Can Intellia One-Up Alnylam In Transthyretin Amyloidosis? (NASDAQ:ALNY)

For years, patients with transthyretin amyloidosis (ATTR) have had limited treatment options. ATTR is a rare genetic disease where a mutation in the TTR gene causes the liver to produce a misfolded protein called transthyretin, which can build up in body tissues resulting in polyneuropathy and cardiomyopathy. Today, there are multiple companies developing revolutionary treatments that hold the potential to drastically improve the quality of life for these patients. In this article, I’ll highlight the race between Alnylam Pharmaceuticals, Inc. (NASDAQ:ALNY) and Intellia Therapeutics, Inc. (NASDAQ:NTLA) to develop the gold-standard in care.

Alnylam’s Success

On August 3, 2022, Alnylam Pharmaceuticals reported positive topline results from its much anticipated APOLLO-B Phase 3 trial of patisiran in patients with cardiomyopathy. While patisiran has already been approved for patients with hereditary ATTR with polyneuropathy and has been wildly successful with nearly $550 million in trailing 12-month sales, the biggest potential market is in ATTR patients with cardiomyopathy. The company reported the APOLLO-B trial met its primary endpoint with a statistically meaningful improvement in the 6-minute walk test compared to placebo at 12 months. The trial also met its first secondary endpoint in quality of life as tested by the Kansas City Cardiomyopathy questionnaire, compared to placebo at 12 months.

The market rewarded Alnylam with a roughly 50% appreciation in the stock price, which added around $10 billion to its market cap. While the full set of data (including TTR knockdown) from the phase 3 trial is expected to be presented at the 18th International Symposium on Amyloidosis on September 8, 2022, the company has already presented quite a bit of data from its HELIOS-A trial treating polyneuropathy patients. Alnylam has developed 2 separate RNAi therapeutics to treat ATTR with the 1st generation drug, patisiran, and the 2nd generation formulation, vutrisiran. Both RNAi therapies work by silencing TTR gene expression, which directly reduces the circulating TTR protein.

As you can see from HELIOS-A trial, both patisiran and vutrisiran results in an impressive TTR knockdown, which is sustained well past the one-year mark. The reduction in the misfolded TTR protein reduces and helps prevent additional amyloid build-up in body tissue. This study proved that reducing the circulating TTR results in significantly improved clinical outcomes.
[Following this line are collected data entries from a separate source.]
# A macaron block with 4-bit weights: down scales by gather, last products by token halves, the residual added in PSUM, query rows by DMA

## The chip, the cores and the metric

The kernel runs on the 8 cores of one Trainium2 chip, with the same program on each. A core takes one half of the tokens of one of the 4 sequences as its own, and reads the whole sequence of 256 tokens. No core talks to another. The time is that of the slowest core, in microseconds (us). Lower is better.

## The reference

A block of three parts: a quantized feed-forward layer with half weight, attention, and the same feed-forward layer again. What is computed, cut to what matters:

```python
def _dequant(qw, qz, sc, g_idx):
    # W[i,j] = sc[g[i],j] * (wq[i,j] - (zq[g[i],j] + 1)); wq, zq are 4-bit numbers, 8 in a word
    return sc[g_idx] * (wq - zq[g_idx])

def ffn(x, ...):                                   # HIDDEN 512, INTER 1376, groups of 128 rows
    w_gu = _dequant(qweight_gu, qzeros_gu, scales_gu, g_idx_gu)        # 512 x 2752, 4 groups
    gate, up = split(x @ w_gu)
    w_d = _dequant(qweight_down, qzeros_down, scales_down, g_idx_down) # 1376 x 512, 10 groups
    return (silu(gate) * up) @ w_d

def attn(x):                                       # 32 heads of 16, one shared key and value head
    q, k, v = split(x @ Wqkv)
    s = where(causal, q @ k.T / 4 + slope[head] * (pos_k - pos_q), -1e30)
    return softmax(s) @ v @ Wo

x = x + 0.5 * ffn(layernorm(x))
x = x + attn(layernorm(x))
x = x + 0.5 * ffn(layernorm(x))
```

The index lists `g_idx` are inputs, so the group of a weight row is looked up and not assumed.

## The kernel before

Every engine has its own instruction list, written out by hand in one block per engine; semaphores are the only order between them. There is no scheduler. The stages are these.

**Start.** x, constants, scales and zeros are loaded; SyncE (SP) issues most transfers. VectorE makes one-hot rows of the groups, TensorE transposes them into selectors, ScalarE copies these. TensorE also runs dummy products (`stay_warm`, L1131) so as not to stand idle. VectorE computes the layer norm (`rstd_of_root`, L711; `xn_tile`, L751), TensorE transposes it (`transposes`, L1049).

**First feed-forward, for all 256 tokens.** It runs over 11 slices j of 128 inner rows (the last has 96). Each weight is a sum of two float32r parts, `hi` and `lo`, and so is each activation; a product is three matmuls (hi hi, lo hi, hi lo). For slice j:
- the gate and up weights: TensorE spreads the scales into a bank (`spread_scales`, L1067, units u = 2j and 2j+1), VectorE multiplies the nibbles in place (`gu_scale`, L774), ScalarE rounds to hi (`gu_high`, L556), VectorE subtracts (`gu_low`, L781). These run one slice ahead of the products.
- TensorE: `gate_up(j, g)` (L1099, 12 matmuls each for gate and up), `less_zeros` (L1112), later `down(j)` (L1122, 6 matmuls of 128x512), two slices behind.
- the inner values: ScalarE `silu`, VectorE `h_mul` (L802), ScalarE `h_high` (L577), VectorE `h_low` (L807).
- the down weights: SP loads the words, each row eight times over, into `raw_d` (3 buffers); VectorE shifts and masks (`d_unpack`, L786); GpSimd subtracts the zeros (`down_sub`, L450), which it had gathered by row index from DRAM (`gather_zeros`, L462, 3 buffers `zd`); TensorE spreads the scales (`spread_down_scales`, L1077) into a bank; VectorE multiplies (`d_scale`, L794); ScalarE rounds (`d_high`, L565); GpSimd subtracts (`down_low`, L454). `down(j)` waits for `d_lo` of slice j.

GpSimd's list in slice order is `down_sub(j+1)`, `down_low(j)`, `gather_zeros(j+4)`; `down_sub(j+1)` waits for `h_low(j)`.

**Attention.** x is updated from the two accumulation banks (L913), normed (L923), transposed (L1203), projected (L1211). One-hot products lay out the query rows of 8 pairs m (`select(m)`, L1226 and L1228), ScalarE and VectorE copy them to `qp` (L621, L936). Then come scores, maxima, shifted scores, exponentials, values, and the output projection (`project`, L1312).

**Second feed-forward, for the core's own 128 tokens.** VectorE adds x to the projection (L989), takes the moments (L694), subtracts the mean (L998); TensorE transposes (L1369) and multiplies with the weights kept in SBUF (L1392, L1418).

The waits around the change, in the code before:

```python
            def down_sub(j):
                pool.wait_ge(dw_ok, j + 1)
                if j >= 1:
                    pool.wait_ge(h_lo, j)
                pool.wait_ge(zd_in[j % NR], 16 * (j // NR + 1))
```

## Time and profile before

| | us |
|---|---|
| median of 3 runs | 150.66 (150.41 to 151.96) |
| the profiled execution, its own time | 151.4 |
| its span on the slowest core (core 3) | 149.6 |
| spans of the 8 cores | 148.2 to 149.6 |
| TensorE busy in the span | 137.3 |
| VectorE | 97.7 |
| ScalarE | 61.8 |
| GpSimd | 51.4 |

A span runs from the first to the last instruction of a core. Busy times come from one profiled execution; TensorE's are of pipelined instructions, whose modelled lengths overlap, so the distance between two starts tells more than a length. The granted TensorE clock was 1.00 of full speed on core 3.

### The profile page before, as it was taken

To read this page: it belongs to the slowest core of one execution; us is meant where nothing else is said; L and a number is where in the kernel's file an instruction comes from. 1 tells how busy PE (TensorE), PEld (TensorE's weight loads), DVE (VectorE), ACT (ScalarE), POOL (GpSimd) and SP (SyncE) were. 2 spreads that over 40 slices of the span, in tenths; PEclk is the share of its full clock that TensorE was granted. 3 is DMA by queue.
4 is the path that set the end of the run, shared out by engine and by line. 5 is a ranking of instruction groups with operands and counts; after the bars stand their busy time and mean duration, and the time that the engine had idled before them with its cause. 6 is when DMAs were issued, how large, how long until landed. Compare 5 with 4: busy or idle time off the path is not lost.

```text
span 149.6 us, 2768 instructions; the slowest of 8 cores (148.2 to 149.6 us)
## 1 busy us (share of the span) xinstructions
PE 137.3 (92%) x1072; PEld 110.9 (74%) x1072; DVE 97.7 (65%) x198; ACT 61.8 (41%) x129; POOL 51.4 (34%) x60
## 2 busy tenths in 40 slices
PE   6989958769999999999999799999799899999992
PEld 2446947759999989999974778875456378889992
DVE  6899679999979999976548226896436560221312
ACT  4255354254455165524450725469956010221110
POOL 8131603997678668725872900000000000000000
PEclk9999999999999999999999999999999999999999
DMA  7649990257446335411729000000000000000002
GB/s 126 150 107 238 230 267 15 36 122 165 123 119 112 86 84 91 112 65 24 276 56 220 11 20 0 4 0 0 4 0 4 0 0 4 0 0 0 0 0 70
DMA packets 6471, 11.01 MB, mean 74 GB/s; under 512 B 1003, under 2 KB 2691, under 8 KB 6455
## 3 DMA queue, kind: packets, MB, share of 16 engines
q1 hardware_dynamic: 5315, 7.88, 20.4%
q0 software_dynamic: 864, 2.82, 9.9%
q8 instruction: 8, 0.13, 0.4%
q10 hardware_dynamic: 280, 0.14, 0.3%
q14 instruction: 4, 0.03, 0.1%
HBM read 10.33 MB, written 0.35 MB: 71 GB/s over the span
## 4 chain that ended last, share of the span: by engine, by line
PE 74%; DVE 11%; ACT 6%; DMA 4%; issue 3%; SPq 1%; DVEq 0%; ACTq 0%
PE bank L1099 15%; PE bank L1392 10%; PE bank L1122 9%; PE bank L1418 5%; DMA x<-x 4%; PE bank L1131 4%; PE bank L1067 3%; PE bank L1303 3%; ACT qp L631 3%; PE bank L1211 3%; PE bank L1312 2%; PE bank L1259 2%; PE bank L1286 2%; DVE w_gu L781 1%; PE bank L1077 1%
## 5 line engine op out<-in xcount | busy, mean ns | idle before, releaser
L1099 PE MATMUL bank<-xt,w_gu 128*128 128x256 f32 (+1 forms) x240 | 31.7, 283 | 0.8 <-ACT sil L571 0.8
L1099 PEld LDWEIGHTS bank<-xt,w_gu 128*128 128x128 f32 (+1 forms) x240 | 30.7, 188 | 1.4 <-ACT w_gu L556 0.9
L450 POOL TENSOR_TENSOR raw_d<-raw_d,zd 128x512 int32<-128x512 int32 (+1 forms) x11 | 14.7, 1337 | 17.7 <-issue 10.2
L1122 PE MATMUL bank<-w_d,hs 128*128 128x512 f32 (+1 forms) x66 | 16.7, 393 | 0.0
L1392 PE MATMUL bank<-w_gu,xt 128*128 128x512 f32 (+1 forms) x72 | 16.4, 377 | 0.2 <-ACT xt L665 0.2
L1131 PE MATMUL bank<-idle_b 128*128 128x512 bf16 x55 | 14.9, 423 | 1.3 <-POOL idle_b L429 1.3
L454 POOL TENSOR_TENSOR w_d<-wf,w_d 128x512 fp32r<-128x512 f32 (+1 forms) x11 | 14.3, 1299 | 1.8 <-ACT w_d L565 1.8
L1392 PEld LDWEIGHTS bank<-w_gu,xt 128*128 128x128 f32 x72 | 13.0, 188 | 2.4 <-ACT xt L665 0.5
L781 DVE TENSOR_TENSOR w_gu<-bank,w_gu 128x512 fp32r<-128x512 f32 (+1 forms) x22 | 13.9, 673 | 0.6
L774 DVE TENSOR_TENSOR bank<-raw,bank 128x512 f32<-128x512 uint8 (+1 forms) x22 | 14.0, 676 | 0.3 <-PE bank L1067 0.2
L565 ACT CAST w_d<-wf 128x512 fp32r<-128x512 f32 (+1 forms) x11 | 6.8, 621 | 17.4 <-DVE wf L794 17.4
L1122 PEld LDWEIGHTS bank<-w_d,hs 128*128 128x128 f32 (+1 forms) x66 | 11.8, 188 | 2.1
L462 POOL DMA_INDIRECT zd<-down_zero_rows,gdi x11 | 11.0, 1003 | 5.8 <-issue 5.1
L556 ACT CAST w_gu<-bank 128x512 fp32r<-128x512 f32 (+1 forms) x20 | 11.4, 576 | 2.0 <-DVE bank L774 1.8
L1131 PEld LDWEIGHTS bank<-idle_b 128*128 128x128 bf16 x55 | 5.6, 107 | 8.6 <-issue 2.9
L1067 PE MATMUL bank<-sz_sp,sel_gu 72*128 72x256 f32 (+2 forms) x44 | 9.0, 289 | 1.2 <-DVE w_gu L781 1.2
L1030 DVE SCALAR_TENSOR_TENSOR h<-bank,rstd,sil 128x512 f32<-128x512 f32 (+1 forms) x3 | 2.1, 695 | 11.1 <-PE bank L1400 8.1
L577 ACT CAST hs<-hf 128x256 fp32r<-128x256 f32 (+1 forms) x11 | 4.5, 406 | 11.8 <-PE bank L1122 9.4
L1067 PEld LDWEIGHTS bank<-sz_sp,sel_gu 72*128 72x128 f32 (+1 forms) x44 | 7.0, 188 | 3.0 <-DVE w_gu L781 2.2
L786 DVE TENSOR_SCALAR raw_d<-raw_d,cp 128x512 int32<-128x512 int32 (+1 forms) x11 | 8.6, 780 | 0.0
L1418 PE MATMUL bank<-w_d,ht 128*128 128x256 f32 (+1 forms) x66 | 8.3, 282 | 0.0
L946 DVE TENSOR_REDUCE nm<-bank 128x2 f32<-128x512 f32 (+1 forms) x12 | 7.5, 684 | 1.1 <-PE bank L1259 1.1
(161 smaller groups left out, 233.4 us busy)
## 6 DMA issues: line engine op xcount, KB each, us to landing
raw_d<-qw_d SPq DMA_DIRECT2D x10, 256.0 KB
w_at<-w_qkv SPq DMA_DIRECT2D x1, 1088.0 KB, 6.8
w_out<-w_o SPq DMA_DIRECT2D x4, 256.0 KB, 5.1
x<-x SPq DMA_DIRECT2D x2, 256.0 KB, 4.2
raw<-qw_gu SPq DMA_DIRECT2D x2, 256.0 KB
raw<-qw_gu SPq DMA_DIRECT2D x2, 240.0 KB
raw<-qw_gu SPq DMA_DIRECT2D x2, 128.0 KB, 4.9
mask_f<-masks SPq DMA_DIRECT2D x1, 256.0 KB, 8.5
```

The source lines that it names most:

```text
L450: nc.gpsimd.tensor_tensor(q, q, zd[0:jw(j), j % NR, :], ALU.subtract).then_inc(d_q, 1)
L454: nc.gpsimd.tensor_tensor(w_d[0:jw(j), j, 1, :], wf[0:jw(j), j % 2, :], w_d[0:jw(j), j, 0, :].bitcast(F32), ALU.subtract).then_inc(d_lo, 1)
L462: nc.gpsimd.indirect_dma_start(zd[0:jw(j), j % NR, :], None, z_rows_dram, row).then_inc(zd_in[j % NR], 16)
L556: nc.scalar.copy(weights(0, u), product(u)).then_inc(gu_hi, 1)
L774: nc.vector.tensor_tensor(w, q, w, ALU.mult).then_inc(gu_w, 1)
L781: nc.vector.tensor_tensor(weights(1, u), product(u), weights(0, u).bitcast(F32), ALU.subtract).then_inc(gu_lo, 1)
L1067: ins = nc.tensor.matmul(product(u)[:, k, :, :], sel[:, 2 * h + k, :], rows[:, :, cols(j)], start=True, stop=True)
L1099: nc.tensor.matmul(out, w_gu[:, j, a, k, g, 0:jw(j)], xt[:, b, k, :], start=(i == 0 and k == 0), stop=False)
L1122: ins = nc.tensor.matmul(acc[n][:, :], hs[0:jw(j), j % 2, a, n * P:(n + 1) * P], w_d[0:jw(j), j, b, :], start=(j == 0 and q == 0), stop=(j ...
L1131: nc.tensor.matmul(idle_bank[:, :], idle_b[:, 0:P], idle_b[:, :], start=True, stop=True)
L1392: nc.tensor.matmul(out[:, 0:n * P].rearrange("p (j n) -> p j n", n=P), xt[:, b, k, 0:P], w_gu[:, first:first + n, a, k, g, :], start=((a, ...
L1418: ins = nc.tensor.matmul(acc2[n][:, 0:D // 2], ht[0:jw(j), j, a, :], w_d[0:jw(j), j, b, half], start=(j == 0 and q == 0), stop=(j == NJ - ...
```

While we’ll have to wait until early September to get the official TTR knockdown from cardiomyopathy patients in the APOLLO-B trial, it’s a logical assumption it will be very similar to the HELIOS-B (patisiran) data above given the large number of patients dosed.

The TTR knockdown is especially important in cardiomyopathy patients, because this misfolded TTR protein continues to accumulate in the heart which manifest as heart failure and is often not diagnosed until the patient is presenting with advanced stages of heart failure. Alnylam proved with APOLLO-B that patisiran can successfully treat and improve the lives of these patients with cardiomyopathy. However, Intellia is also pursuing ATTR and should be presenting their phase 1 data in cardiomyopathy within the next few months.

Intellia

Intellia takes a slightly different approach than Alnylam to treat ATTR. Intellia uses a lipid nanoparticle (LNP) as a delivery mechanism to “knockout” the TTR gene with CRISPR/Cas9 and therefore eliminate the toxic protein production from circulation. The company has released impressive, albeit, early data in patients with polyneuropathy.

Intellia has shown their NTLA-2001 therapy results in a rapid and deep reduction in TTR at day 28 and is sustained out to 12 months at the second lowest dose. Here is where Intellia may be able to outperform Alnylam. Alnylam’s patisiran shows an initial steep TTR drop off but the TTR knockdown fluctuates in the 70-80% range until around 9 months, when it then starts to see a steady knockdown around 80%. Even 2nd generation therapy, vutrisiran, doesn’t see a sustained reduction below 80% until week 36. Now, Alnylam has shown that its treatment does, in fact, significantly improve patient outcomes, but the question Intellia hopes to answer is whether a deeper and more rapid reduction provides additional benefit. Remember, this misfolded circulating TTR protein can continue to build-up or hinder amyloid clearance. Intellia management believes this rapid reduction could be key in treating patients with cardiomyopathy since it is a progressively debilitating and fatal disease.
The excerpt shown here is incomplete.